Angela Merkel wróciła z Rosji, gdzie wraz z prezydentem Francji Francoisem Hollandem, negocjowała z Władimirem Putinem warunki zawieszenia broni na Ukrainie. Kanclerz Niemiec skrytykowała Rosję. Dodała również, że konfliktu na wschodzie Ukrainy nie da się rozwiązać militarnie.
Merkel, niemalże od razu po powrocie z Moskwy, wystąpiła na forum Monachijskiej Konferencji Bezpieczeństwa. Kanclerz Niemiec przyznała, że „sukces negocjacji jest niepewny”, aczkolwiek warto było je podjąć ze względu na ukraińską ludność.
Niemiecka polityk otwarcie skrytykowała Rosję. Stwierdziła, że europejskie granice są nienaruszalne, a bezpieczeństwo na tym kontynencie może być kształtowane jedynie we współpracy z Moskwą.

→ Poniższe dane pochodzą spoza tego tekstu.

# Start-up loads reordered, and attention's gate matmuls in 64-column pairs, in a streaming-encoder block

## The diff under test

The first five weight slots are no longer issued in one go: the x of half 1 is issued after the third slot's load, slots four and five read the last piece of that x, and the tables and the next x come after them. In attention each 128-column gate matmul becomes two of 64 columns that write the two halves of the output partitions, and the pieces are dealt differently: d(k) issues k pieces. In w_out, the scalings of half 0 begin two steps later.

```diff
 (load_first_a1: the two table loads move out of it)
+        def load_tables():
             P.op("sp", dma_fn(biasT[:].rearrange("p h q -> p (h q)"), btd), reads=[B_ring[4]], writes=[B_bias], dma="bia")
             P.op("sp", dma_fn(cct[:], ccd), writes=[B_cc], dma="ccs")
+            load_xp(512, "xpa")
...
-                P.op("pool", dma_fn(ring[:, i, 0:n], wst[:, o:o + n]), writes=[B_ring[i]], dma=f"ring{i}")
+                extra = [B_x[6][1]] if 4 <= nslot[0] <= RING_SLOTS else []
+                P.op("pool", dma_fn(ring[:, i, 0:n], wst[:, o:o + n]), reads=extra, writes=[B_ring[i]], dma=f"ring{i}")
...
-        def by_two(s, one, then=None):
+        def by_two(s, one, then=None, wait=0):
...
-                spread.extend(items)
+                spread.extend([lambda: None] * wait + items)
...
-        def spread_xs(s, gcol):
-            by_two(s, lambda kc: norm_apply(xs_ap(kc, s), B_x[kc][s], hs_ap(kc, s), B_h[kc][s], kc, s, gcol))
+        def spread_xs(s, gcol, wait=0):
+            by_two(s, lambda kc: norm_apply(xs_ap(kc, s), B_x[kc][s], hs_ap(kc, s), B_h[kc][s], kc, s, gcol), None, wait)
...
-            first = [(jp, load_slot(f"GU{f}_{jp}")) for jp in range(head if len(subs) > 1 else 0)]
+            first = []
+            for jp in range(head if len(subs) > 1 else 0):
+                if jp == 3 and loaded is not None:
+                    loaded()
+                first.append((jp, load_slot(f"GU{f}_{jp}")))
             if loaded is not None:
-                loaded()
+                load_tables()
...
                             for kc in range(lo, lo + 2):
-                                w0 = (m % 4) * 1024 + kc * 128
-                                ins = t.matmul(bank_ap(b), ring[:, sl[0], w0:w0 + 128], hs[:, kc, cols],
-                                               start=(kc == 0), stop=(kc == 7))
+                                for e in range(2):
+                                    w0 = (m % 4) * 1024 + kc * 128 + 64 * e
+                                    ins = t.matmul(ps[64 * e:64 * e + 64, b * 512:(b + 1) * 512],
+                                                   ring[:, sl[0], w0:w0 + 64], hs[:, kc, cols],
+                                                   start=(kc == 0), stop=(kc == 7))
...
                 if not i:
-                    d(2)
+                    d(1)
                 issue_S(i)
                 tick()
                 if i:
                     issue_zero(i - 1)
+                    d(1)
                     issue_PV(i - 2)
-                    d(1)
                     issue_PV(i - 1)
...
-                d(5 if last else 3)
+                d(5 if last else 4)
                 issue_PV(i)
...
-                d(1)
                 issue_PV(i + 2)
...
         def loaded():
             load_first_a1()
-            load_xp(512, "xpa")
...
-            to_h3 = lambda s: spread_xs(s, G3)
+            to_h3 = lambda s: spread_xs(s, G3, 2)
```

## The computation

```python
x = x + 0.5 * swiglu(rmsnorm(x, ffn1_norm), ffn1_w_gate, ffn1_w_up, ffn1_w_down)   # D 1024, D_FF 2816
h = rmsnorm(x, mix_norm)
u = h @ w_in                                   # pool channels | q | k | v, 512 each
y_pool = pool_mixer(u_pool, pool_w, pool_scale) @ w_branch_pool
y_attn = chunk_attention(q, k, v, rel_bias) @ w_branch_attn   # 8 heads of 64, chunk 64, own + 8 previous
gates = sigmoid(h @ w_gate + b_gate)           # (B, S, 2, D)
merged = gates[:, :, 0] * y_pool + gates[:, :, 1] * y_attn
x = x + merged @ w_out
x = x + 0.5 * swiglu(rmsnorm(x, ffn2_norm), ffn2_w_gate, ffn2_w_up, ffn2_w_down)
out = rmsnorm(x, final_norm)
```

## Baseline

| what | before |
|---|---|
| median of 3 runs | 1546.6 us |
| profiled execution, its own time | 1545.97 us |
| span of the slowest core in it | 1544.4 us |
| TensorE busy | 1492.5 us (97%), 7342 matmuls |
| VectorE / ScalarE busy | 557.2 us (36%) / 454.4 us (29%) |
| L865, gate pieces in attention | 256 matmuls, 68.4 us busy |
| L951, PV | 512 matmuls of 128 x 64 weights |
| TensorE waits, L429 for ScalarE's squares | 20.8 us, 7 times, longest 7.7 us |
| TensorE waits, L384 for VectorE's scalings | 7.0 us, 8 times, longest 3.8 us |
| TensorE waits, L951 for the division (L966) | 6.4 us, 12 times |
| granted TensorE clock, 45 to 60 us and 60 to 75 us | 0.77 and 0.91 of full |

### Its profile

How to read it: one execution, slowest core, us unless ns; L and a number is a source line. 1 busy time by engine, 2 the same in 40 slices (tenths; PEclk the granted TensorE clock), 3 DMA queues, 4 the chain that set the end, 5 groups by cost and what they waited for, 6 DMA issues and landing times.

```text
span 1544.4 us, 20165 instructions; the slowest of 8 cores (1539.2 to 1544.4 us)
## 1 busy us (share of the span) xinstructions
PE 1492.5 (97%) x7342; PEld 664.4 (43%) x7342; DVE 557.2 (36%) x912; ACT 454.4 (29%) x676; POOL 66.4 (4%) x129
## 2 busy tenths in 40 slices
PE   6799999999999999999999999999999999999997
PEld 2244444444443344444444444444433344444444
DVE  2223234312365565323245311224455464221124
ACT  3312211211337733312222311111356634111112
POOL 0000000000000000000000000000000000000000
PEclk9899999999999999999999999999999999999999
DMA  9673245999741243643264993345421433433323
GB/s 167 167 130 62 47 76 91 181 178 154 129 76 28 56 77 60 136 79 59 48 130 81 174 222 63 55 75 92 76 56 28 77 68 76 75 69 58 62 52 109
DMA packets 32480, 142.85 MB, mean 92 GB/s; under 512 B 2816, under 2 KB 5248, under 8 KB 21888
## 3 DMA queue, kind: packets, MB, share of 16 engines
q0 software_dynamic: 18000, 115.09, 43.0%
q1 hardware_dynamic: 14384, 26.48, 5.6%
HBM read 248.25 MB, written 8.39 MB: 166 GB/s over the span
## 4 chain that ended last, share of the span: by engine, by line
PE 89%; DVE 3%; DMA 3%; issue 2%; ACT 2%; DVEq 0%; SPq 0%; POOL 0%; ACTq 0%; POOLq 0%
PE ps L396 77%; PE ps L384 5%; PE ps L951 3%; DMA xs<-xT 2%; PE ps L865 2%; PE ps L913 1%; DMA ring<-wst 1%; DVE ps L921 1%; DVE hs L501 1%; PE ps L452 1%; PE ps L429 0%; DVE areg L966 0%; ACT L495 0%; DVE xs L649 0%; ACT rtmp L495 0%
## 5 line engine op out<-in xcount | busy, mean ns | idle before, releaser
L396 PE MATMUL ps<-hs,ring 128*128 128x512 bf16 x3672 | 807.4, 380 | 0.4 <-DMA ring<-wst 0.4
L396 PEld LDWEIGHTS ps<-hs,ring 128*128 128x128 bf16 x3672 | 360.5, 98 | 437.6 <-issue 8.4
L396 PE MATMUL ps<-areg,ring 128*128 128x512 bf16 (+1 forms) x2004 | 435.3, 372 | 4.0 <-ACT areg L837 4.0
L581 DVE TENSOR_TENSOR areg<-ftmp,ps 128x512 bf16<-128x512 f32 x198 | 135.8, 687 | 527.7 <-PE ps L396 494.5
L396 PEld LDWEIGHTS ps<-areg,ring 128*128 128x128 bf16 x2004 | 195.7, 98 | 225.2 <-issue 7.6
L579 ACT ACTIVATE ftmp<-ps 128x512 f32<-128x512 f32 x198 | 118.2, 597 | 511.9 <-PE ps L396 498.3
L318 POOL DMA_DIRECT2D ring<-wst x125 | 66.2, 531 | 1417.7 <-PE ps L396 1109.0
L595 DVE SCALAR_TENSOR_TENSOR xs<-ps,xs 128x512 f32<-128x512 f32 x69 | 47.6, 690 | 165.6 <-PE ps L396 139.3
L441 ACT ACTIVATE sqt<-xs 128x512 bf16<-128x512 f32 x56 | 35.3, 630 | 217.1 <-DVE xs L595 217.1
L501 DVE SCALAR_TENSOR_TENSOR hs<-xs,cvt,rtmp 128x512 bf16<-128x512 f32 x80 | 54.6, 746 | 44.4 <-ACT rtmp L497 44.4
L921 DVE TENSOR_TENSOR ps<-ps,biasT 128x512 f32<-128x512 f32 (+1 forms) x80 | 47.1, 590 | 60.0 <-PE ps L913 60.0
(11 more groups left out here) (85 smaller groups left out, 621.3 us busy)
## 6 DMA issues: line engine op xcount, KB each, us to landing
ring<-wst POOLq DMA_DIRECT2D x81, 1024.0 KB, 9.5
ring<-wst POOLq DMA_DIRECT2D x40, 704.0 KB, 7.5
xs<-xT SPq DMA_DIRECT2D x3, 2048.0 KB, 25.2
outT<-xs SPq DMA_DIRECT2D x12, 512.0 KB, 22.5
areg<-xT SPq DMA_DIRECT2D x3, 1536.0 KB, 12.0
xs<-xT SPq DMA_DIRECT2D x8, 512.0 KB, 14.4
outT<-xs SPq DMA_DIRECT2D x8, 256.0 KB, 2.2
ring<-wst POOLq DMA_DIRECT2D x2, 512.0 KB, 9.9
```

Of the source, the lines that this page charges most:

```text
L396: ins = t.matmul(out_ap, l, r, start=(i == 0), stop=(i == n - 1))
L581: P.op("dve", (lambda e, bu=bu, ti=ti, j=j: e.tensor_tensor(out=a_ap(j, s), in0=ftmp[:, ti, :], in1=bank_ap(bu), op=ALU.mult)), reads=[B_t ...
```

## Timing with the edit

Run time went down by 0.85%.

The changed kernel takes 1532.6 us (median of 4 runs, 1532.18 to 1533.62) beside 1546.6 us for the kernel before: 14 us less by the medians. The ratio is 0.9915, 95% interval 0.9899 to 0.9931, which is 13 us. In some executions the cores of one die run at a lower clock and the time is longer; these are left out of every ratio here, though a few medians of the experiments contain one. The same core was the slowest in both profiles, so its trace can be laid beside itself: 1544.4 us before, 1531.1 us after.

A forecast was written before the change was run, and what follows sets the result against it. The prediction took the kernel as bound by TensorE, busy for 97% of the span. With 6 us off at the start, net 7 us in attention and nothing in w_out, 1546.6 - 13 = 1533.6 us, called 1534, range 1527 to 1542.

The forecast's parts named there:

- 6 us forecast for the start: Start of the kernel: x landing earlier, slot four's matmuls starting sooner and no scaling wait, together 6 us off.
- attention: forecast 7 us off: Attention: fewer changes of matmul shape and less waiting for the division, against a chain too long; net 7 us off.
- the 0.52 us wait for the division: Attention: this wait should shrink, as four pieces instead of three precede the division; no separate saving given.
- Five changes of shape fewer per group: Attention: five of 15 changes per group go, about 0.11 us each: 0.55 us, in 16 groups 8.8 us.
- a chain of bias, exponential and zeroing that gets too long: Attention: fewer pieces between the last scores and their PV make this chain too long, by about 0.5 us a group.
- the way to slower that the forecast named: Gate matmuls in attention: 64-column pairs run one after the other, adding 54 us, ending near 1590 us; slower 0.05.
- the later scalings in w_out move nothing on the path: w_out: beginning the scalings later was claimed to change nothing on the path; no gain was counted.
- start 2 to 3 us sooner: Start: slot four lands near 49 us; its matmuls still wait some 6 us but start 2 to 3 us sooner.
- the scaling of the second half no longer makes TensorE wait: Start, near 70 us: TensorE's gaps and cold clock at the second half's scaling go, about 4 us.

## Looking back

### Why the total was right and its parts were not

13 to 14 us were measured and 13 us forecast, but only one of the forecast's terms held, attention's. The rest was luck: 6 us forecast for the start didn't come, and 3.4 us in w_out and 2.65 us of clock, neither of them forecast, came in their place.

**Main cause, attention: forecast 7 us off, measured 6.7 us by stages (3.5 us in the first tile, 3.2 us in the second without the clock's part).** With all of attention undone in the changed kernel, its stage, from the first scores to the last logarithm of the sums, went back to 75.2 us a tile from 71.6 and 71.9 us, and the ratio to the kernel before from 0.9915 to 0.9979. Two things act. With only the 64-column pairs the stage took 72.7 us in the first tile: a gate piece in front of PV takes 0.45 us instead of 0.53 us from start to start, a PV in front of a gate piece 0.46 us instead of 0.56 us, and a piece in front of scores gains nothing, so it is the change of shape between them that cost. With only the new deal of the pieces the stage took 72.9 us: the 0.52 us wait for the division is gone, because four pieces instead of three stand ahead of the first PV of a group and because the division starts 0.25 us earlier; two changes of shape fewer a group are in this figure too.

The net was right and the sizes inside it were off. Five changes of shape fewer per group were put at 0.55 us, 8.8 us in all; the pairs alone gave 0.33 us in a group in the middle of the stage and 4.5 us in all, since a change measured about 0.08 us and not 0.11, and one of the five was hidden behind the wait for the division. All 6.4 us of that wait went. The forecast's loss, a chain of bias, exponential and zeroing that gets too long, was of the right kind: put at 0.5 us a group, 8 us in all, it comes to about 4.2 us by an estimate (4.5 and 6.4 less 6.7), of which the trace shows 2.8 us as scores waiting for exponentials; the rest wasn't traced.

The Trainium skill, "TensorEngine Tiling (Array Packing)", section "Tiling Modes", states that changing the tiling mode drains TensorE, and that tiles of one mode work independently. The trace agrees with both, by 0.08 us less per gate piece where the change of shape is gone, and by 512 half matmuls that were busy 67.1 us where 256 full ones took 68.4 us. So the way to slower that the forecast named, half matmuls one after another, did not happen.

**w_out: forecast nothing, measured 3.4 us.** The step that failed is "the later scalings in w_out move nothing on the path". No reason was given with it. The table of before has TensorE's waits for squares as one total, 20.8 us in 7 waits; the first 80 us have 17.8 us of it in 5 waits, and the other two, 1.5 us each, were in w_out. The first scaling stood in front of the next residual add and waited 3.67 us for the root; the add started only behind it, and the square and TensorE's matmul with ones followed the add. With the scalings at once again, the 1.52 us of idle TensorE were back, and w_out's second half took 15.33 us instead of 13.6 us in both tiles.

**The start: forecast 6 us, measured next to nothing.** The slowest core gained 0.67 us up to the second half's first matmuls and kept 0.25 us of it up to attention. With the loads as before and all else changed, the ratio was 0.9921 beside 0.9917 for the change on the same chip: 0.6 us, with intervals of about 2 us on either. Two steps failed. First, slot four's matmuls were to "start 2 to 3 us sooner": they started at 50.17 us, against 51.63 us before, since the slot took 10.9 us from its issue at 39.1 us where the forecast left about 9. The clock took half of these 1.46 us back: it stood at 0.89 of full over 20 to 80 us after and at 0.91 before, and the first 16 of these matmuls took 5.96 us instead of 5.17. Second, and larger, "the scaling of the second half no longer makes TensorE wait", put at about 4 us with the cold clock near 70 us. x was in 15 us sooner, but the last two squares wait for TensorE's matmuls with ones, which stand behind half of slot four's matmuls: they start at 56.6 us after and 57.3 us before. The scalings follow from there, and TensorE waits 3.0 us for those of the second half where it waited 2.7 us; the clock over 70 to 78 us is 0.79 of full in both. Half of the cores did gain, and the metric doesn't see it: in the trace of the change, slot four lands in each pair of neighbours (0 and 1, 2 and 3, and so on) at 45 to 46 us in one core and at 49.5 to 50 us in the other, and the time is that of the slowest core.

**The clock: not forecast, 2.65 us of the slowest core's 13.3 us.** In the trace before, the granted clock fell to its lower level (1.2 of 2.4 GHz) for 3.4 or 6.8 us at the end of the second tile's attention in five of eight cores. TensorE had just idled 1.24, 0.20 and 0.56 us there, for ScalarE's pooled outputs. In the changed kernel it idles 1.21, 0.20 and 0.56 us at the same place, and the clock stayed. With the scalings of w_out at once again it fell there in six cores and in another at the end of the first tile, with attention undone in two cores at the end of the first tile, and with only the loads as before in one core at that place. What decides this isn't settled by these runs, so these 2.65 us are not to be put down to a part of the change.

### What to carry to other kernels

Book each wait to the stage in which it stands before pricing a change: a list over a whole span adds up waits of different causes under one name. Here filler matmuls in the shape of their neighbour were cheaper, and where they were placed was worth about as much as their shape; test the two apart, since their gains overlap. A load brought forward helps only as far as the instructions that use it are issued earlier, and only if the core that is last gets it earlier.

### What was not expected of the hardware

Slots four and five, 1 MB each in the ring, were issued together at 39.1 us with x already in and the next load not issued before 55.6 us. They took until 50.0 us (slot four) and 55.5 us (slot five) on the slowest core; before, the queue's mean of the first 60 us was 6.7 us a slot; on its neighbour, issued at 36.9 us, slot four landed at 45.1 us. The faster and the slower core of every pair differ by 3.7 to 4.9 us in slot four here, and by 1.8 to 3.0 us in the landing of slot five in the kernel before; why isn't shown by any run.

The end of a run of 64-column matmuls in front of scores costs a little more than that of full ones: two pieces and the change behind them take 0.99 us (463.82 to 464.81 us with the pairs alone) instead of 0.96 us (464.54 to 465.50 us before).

Czytaj także: Geostrategia, czas na radykalne zmiany
Czytaj także: Wiceprezydent USA: Ukraińcy mają prawo się bronić
Angela Merkel zapewniła również sojuszników Niemiec w ramach NATO o „solidarności”.
Troski tych krajów są troskami całego sojuszu. System kolektywnej obrony pozostanie.
– przyznała.
Rozmowy na linii Merkel, Hollande – Putin, odbyły się w piątek (6.02). Nie przyniosły one jednak żadnych konkretnych rezultatów. Na niedzielę (8.02) zapowiedziano jednak konferencję telefoniczną, w której udział wezmą Merkel, Hollande oraz Petro Poroszenko i Władimir Putin.